(WORK TO COMPLETE) The answer must be one number: how many lines below contain the word "check".

(MATERIALS PROVIDED)
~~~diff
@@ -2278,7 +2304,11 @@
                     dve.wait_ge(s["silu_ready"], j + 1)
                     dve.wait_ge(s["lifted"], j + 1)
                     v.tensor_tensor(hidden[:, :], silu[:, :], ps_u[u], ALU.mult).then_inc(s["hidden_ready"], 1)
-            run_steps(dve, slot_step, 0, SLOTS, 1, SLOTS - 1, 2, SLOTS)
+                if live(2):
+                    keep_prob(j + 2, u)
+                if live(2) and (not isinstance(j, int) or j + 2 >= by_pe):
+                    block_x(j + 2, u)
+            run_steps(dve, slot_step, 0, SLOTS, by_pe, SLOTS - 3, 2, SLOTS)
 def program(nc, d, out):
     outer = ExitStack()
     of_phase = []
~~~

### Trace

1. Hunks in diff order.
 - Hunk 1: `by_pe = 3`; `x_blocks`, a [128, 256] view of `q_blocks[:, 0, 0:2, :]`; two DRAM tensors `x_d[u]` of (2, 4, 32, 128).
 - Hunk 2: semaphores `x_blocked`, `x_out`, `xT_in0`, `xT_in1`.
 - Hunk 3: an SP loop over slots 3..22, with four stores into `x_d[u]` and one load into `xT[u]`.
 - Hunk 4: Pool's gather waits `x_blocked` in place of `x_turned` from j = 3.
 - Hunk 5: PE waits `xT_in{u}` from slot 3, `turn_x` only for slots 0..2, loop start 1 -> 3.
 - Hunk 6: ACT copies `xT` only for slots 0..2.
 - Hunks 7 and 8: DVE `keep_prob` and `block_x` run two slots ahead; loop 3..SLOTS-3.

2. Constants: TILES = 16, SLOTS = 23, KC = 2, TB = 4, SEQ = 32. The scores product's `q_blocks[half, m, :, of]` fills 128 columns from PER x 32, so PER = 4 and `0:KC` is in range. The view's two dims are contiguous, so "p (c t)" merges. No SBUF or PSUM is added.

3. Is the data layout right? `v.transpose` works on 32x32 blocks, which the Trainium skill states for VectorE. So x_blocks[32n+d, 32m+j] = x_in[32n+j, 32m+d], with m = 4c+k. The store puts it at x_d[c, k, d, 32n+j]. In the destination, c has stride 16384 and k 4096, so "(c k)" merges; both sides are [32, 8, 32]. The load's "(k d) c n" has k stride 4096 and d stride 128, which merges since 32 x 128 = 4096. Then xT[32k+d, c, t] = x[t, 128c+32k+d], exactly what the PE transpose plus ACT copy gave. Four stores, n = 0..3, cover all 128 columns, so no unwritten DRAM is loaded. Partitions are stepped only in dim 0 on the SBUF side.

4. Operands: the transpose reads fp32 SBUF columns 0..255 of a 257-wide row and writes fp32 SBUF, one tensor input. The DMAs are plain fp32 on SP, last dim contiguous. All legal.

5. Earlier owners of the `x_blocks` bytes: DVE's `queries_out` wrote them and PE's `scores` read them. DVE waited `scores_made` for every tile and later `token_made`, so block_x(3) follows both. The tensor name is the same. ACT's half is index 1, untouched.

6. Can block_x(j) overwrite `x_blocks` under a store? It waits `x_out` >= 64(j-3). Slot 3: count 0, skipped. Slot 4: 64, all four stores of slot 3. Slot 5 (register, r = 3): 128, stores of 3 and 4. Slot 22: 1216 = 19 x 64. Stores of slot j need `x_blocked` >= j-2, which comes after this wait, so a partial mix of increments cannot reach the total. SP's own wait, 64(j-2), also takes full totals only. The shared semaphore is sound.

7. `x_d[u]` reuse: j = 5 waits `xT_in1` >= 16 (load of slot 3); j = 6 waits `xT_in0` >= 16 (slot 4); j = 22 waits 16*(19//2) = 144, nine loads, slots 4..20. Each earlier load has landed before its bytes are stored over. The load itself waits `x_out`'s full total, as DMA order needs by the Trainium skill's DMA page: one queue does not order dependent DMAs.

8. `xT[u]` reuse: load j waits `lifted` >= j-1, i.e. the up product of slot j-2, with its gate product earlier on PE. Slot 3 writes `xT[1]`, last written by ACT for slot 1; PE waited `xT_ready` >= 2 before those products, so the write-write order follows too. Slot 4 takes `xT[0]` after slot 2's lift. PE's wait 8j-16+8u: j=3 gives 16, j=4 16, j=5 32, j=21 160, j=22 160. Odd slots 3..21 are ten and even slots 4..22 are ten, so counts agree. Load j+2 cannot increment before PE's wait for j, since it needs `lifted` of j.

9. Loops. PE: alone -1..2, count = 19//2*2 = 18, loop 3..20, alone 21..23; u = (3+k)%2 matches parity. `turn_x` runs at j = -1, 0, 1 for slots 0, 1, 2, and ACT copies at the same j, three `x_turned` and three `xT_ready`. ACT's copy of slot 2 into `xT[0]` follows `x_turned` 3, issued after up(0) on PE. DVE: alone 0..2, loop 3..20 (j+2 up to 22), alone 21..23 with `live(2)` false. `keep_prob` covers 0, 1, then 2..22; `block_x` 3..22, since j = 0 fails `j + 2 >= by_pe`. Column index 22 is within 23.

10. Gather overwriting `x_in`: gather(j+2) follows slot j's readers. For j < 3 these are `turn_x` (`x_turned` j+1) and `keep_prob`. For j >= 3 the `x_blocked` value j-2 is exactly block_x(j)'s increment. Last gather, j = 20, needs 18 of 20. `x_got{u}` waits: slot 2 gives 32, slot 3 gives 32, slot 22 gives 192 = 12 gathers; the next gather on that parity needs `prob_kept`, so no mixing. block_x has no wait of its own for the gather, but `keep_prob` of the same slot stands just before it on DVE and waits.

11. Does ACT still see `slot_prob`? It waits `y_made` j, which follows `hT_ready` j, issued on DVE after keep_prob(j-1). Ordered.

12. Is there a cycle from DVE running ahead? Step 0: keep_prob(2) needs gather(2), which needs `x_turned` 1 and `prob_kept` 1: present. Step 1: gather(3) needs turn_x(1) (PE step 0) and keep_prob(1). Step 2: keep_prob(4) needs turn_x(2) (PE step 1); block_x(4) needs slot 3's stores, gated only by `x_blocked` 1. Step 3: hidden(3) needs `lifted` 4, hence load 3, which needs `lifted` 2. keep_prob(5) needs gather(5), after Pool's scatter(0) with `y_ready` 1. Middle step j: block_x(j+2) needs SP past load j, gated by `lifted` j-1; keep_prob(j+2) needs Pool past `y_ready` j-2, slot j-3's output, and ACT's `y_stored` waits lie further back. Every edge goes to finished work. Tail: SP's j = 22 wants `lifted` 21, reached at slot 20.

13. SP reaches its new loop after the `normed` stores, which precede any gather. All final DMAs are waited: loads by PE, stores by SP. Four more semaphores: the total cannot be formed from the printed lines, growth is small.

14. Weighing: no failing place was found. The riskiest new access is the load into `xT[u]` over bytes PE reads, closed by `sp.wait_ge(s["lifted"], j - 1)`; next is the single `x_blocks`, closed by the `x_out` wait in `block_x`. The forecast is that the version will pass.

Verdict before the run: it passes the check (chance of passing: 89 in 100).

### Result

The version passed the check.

(OUTPUT BELOW) 2